The Seller Carry-back (Seller Financing Series – Part 1)

Welcome to my first favorite technique to use when buying with seller financing! This is the first part of a 3-part series of strategies. (You can visit the introduction to seller financing post here>> https://www.arkansaswholesalehomes.com/blog/seller-financing-series-introduction/ )

What if you could avoid high loan cost fees such as originations, appraisals, extra closing costs, etc… AND, get a much better interest rate with better terms? AND, have many other benefits built into your loan in your favor?

Seller carry back financing is the ultimate form of debt service. Let me share some examples:

A great win-win situation where I have been able to utilize seller financing is with tired landlords. They want the cashflow, but not the headaches that come with it. However they are also very proud of their property (because most of the time they have taken very good care of it) and want a good fair price for it. Understandably so.

Would you pay full price for a property?

Most of the time your answer is a ‘no’.

When you take into consideration the normal loan fees and amortization, as well as the interest rate and balloon due date, paying full retail can be difficult, especially for properties that are class A-B…

What if you paid full retail, perhaps even 10% over retail for it?
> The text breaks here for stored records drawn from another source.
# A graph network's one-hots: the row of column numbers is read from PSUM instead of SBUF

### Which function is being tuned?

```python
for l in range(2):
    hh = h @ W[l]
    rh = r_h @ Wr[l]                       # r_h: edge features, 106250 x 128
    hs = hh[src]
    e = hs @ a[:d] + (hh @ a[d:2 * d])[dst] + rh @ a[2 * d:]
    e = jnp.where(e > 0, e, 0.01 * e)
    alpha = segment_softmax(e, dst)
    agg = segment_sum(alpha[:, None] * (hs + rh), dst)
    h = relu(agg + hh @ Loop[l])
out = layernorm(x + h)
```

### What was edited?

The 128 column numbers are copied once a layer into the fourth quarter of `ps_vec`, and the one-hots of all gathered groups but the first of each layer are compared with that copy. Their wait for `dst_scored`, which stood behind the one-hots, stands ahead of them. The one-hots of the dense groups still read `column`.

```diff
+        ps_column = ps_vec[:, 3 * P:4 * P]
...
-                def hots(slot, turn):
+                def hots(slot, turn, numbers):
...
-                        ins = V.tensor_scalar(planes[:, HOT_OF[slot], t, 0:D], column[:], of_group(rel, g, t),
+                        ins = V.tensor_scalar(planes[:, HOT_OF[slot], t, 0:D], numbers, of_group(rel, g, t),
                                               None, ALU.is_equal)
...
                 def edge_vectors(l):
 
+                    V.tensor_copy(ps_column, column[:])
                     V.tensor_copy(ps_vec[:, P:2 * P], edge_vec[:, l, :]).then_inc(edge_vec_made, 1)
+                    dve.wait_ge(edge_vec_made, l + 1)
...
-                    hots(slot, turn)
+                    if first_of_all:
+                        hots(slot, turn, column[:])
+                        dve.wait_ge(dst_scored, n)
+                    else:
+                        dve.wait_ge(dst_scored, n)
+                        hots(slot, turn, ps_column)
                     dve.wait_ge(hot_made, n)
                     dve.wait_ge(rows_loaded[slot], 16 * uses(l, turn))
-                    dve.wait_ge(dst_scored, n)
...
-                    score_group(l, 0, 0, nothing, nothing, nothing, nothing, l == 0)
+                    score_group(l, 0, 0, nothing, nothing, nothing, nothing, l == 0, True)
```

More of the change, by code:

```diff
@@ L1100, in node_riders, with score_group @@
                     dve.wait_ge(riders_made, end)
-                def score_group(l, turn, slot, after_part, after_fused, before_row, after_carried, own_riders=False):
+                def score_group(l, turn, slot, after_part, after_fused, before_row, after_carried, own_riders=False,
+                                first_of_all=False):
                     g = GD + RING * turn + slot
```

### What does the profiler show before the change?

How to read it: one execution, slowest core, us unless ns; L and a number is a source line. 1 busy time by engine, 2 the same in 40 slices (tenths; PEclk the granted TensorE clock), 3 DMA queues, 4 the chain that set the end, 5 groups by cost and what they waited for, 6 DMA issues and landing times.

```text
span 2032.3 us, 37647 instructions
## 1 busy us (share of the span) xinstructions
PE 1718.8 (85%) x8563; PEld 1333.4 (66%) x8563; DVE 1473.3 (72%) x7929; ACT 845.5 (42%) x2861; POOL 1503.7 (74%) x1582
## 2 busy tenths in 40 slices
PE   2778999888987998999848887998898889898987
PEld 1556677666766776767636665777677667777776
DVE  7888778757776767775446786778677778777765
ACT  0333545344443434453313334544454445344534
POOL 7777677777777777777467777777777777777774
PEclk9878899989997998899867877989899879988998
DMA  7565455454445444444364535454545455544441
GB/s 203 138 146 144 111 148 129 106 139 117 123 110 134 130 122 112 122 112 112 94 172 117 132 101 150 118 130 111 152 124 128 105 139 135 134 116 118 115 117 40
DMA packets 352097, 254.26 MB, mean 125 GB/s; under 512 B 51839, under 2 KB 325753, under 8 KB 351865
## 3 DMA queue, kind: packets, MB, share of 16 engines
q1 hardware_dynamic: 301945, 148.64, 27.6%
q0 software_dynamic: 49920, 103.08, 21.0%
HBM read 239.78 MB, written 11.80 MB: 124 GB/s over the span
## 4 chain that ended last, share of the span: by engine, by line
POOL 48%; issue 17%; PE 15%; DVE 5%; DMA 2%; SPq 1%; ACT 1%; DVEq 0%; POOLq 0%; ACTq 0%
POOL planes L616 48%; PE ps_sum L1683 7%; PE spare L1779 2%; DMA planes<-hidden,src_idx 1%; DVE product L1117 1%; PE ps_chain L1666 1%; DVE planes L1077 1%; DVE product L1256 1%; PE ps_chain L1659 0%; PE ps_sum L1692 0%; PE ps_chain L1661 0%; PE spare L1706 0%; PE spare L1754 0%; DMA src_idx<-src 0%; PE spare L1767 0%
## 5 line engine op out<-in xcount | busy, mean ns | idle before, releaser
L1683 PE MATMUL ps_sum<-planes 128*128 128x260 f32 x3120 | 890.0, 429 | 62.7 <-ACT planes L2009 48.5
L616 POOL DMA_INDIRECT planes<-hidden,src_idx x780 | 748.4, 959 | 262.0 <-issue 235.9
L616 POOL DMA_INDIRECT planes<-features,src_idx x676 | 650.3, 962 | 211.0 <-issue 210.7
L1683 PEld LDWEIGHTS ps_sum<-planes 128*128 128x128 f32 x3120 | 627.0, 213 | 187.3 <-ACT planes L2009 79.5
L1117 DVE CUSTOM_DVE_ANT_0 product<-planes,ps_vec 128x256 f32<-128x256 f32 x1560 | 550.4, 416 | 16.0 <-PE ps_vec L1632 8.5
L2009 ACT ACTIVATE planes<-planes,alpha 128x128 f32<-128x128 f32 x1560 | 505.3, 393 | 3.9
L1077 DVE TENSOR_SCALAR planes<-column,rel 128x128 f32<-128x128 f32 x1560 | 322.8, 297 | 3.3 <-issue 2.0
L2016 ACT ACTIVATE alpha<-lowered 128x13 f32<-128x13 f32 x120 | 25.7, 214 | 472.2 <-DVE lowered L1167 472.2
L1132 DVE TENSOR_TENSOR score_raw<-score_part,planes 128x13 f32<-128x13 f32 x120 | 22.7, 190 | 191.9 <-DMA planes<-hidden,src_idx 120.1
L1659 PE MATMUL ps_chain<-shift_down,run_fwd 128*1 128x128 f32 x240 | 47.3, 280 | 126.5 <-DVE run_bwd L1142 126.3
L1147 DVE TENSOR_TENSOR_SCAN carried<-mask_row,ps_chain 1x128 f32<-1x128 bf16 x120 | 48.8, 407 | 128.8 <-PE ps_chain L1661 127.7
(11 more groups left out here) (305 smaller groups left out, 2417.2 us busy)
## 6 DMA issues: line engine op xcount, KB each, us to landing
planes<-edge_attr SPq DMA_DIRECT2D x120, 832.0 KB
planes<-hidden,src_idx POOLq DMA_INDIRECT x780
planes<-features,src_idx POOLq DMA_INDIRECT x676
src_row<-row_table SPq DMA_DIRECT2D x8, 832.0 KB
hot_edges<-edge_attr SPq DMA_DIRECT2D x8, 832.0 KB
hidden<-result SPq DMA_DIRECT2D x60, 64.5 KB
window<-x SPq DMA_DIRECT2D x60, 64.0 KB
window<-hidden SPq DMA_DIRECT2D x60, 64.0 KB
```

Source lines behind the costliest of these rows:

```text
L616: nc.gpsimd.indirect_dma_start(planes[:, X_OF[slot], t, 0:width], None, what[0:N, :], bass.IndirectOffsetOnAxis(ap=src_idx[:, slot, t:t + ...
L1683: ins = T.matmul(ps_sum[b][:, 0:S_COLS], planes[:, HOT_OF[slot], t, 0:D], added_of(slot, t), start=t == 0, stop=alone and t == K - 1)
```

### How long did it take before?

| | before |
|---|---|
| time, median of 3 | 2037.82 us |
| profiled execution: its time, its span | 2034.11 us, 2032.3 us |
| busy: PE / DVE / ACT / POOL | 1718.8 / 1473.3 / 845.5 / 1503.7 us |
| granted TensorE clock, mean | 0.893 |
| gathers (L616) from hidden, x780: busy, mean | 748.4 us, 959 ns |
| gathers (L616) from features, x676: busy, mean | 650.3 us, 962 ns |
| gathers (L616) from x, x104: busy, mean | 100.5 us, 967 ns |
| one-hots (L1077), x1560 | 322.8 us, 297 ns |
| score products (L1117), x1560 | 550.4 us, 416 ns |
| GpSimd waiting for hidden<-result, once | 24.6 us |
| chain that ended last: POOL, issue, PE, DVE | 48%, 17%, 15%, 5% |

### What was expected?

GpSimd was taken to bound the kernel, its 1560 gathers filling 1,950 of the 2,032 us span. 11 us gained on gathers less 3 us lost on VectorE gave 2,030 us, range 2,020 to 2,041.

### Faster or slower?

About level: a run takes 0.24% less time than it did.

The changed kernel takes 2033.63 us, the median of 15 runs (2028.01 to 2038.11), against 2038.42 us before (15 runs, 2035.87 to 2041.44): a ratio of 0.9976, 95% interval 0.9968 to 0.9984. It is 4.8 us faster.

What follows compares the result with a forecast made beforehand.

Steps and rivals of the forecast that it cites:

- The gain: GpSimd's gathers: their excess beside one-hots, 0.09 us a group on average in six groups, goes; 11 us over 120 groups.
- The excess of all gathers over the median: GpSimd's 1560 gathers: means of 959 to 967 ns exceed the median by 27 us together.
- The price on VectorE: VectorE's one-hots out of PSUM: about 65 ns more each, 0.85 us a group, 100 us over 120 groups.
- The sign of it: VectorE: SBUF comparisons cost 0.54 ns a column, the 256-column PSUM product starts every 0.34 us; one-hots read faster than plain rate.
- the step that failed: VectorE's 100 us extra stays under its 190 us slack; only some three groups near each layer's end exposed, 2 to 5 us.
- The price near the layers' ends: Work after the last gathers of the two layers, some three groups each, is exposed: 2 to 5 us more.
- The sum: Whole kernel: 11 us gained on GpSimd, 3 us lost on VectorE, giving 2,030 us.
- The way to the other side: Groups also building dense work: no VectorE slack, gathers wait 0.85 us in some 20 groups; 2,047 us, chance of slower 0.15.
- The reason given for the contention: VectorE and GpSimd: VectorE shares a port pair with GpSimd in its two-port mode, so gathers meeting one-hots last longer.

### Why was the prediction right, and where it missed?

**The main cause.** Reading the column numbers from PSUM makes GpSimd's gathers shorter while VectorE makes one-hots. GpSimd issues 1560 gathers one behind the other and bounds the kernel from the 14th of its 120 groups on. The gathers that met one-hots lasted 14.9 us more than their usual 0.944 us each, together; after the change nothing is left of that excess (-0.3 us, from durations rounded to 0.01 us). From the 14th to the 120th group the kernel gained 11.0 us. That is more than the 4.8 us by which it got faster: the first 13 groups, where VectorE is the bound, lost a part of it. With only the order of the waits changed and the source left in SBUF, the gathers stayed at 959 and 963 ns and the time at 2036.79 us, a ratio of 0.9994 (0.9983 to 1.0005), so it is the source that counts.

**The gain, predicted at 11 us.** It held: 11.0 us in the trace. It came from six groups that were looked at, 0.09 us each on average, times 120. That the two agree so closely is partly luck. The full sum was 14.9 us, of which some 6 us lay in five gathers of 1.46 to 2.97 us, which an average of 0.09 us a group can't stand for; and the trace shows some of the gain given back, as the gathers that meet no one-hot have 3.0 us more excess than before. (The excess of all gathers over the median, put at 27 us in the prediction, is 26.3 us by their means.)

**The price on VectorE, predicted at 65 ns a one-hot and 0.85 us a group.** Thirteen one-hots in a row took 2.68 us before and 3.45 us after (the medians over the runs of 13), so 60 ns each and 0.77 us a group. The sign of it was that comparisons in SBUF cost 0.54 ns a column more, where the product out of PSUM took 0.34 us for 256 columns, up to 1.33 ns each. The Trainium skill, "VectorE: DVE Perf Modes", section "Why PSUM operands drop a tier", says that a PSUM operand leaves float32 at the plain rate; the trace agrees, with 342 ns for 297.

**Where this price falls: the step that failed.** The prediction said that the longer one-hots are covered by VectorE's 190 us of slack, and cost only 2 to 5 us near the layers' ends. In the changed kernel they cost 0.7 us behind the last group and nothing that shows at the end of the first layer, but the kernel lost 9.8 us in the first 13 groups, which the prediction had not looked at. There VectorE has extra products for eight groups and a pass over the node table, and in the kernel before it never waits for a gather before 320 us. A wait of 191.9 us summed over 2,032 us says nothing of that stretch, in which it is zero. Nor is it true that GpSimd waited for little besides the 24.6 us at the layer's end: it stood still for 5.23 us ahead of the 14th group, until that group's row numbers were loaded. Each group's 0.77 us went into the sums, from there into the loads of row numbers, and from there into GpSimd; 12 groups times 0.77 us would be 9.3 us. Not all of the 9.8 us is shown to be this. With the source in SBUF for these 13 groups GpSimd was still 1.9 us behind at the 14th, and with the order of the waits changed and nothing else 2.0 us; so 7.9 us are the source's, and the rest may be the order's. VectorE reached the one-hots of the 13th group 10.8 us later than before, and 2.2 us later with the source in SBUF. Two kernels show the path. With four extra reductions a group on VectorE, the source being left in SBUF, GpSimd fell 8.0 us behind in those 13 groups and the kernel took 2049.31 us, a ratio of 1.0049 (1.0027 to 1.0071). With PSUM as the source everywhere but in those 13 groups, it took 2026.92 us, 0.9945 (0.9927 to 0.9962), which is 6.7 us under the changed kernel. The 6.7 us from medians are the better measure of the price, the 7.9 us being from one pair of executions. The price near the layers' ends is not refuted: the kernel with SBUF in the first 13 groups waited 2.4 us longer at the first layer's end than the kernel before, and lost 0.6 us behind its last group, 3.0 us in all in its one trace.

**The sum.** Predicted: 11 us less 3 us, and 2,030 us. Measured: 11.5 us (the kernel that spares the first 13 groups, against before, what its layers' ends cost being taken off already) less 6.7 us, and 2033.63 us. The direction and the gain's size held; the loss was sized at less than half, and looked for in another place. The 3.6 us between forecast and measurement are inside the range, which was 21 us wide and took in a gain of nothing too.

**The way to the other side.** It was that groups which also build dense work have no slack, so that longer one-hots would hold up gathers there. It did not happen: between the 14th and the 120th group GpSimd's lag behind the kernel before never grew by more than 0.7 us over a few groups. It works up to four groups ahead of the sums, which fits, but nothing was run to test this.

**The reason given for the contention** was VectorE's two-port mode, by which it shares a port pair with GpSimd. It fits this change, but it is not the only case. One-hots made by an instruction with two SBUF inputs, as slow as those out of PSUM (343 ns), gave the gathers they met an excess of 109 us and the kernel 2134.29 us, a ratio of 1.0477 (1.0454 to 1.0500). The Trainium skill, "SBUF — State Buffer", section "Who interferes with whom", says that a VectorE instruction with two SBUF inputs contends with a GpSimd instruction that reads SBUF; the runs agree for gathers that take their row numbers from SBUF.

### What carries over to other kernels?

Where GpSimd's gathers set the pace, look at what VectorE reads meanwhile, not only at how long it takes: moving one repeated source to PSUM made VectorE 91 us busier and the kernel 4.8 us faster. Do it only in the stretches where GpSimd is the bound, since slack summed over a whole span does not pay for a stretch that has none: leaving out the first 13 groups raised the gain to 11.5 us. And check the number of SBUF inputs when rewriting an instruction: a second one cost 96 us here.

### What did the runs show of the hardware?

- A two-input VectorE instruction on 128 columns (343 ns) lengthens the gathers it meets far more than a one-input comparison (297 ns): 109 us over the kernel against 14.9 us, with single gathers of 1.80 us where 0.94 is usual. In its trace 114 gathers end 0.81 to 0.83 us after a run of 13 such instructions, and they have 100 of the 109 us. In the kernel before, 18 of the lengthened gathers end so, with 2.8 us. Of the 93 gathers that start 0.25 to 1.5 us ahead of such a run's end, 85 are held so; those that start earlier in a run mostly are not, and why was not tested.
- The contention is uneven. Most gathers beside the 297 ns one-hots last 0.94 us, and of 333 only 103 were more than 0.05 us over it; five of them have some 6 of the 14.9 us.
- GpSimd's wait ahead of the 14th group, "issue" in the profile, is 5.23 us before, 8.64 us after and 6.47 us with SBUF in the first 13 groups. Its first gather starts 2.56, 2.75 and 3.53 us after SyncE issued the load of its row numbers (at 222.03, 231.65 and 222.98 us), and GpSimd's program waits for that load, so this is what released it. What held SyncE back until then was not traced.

How would you feel about that ?

What if I told you that the note was 0%? Or 1.5%? And it was fixed for 20 years… and the property really didnt need many repairs at all… how would that sound? Oh, and the only closing fees are the title company fees… there are no loan costs. How do you like that debt service? Take a look at “normal” loan service amortization : (not taking into consideration the loan origination fees of $1000 or more) I am using a 5 year balloon on this, with an interest rate of 5.5%, amortized over 20 years.
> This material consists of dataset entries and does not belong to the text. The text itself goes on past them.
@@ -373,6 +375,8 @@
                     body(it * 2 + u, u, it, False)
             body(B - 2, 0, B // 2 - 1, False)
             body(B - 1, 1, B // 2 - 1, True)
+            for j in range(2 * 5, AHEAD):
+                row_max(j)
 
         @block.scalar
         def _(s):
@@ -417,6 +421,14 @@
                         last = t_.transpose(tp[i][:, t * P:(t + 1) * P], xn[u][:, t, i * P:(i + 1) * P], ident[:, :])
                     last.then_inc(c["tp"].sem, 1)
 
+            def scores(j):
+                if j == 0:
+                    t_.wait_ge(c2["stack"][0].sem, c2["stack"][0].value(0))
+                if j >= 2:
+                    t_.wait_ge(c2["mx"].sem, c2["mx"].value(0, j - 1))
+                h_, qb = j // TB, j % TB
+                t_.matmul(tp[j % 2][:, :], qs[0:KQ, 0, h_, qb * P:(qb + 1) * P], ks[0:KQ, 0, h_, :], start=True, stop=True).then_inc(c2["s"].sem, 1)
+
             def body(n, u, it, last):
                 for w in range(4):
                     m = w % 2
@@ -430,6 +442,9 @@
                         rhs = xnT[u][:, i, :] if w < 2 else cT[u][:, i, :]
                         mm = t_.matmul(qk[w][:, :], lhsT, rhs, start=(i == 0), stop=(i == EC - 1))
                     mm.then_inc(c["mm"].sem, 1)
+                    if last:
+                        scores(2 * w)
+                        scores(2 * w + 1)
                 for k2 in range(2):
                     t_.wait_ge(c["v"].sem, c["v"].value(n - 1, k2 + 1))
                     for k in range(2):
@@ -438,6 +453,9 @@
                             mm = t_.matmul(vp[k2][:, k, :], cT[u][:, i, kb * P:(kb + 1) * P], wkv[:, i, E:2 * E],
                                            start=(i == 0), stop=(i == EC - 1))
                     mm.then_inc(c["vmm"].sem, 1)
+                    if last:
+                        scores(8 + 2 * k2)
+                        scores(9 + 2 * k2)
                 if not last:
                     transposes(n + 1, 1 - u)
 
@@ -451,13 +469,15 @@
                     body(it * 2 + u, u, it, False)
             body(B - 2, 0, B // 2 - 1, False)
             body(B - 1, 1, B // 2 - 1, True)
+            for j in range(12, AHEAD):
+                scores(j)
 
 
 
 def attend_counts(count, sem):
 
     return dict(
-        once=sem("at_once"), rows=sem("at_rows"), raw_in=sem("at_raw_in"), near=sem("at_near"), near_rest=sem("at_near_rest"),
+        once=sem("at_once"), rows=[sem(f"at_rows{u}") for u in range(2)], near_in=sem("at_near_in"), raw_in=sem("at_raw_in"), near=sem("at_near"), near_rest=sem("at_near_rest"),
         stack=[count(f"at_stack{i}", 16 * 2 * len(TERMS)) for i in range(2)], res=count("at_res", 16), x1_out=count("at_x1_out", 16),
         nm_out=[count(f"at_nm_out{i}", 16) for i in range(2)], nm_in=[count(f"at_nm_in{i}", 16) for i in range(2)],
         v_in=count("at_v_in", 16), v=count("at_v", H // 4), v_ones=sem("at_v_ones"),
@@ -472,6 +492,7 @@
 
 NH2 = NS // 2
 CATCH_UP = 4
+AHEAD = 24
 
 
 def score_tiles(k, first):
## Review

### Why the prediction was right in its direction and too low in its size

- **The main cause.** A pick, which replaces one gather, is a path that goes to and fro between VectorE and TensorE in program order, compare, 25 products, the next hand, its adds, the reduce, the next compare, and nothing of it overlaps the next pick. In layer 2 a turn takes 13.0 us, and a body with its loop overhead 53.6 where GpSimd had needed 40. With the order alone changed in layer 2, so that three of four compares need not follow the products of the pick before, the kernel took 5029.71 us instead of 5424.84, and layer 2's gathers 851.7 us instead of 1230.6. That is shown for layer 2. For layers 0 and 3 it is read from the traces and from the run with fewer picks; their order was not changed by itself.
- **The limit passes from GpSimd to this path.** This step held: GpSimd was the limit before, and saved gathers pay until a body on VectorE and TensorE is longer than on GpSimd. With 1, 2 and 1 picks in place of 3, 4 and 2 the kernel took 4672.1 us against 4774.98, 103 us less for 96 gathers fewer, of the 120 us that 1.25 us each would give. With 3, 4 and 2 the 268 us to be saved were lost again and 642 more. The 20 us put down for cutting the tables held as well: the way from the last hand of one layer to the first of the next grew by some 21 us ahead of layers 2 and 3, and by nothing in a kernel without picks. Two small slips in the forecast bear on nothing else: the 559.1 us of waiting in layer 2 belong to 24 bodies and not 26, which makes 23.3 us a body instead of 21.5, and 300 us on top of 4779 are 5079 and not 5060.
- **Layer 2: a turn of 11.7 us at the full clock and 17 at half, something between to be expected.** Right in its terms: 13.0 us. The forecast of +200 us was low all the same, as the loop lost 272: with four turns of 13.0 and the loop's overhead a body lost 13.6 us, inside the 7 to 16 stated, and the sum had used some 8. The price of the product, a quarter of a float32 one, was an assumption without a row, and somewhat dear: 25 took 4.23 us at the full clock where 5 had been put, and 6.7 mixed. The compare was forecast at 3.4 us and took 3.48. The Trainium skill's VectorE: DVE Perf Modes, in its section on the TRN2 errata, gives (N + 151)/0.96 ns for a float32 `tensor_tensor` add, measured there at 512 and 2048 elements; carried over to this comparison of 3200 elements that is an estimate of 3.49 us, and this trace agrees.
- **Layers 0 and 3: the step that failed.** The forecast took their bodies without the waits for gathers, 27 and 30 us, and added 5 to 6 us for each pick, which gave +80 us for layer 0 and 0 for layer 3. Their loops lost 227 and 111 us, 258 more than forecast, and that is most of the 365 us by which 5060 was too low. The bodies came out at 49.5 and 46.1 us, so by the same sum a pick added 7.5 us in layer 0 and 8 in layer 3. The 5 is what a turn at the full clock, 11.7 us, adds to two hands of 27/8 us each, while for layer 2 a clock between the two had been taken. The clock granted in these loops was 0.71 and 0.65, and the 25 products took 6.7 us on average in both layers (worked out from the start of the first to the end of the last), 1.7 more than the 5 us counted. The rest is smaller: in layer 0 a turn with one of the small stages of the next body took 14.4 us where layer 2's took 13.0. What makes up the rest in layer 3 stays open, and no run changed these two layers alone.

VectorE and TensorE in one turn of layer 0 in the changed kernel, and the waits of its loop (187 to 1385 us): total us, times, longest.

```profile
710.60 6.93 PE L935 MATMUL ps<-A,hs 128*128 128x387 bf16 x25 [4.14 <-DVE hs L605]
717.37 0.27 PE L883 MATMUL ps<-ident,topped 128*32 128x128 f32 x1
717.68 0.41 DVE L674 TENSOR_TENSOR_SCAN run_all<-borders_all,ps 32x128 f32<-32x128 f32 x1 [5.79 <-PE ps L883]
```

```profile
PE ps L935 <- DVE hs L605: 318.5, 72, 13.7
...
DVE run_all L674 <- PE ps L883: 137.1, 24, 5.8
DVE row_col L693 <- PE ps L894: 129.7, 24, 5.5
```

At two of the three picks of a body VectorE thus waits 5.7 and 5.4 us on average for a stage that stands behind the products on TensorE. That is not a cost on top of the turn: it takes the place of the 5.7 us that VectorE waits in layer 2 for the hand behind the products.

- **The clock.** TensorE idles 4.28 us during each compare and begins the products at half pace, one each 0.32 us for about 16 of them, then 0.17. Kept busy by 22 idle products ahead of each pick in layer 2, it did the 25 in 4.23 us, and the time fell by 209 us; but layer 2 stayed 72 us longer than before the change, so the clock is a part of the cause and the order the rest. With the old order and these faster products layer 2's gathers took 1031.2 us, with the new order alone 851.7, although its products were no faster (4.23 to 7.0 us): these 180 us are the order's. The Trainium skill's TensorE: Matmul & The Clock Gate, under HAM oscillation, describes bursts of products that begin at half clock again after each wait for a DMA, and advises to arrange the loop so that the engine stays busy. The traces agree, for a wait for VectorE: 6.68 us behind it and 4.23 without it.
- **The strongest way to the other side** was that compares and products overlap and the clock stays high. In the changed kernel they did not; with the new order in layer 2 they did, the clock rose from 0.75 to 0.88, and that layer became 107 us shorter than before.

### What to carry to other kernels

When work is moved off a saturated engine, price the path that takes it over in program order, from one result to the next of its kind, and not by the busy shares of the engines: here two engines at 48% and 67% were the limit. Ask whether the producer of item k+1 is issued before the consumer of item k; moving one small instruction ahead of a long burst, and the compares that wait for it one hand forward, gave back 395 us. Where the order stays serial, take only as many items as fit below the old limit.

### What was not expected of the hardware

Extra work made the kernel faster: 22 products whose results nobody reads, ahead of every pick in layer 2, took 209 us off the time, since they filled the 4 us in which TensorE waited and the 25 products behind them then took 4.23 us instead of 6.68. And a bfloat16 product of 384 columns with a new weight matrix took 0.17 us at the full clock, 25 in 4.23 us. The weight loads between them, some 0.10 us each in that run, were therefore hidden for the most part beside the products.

The payment is $687.89 and the balance owed after 60 months is 84,187.97, with at that time needing to refinance at a more than likely higher interest rate.

And now compare that to this: An awesome loan structure:

Here at 1% interest, I used the same 20 year amortization and balloon term of 5 years. The payment is 459.89 and the balance owed after 60 months is 76,150.87.

BUT… CHECK OUT the interest paid out in the yellow column. Thats HUGE. And the cashflow is $220 positive with the 1% interest. $220 X 60 months is $13,200.

**What if you bought the home and got 20% equity… and used your normal bank loan terms?? Well, run your own numbers, but basically you will be a little better on the balance owed after 60 months, BUT with a higher payment (about 109 per month) and still having to refinance at that time, which will kill your amortization schedule by “starting it all over” . Thats what sucks about refinancing.

So back to the strategy. I like to offer full price, or, something close to it, and just divide it by 240 months at 0%. Thats my offer. This leaves plenty of room to cashflow and even though the equity position isn’t strong in the first few years, it catches up really fast and looks really really good once that initial hump is up.

But remember, this isn’t on your credit or business credit. So it won’t hurt your financial statement and frankly, who cares at 0% or 1%+ !?! That is lower than inflation… its free money.

The seller will be the lender, and get the same protections a bank gets. (except as the borrower I AM NOT signing personal guarantees and 37 pieces of paper at closing). There is a note payable to the seller and a mortgage is signed which gets recorded at the county. Everything is basically the same as usual and the title company handles the paperwork and recordings. Add the lender/seller as the lien holder on the insurance policy. Nothing to it !

Sometimes I can’t get 20 years on the note, sometimes I settle for 5 or 7 or 10 year balloons.. but I always look at the amortization schedule and take into consideration ALL costs when comparing to buying normally.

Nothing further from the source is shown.